_TASK REQUIREMENTS_:
From the entries below, list each line with "HEADS".

_INPUT MATERIAL_:
== Segment start ==
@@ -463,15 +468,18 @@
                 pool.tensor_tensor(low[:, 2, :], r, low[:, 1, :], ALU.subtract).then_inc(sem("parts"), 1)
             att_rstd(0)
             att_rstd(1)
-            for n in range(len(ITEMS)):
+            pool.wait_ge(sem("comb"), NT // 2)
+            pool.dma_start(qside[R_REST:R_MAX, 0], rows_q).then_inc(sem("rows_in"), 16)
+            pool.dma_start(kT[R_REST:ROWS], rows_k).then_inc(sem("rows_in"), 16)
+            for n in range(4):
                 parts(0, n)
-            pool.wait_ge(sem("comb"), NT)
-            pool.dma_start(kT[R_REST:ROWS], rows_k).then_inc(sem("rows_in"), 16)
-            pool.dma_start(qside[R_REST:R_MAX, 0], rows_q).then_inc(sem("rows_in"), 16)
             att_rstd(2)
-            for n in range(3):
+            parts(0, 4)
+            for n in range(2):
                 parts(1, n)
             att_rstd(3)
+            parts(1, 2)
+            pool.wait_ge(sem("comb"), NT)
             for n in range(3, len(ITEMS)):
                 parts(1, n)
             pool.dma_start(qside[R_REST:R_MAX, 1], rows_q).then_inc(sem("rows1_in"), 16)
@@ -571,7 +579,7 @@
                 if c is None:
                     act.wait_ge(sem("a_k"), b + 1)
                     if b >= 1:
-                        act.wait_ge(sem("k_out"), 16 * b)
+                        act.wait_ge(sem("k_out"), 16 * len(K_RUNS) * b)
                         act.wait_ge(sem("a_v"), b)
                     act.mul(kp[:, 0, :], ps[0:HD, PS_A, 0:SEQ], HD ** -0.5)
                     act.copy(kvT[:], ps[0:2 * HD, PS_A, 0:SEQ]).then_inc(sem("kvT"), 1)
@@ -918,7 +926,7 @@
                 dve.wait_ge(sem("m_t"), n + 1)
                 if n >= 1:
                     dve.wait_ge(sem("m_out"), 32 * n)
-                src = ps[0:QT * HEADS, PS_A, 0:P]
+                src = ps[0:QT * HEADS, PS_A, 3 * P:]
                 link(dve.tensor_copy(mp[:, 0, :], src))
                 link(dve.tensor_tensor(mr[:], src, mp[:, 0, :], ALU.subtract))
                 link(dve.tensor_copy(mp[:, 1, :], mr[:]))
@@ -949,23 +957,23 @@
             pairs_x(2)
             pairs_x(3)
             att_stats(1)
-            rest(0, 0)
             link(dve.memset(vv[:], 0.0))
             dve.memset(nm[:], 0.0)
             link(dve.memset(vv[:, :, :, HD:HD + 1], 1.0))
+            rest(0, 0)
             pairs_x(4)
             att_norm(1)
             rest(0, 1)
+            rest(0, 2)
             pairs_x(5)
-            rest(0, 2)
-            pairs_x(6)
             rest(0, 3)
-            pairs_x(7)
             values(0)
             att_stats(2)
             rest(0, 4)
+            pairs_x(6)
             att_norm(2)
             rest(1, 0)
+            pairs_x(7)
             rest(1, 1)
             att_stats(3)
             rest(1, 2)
== Segment end ==
_TASK RESULT_:
-                src = ps[0:QT * HEADS, PS_A, 0:P]
+                src = ps[0:QT * HEADS, PS_A, 3 * P:]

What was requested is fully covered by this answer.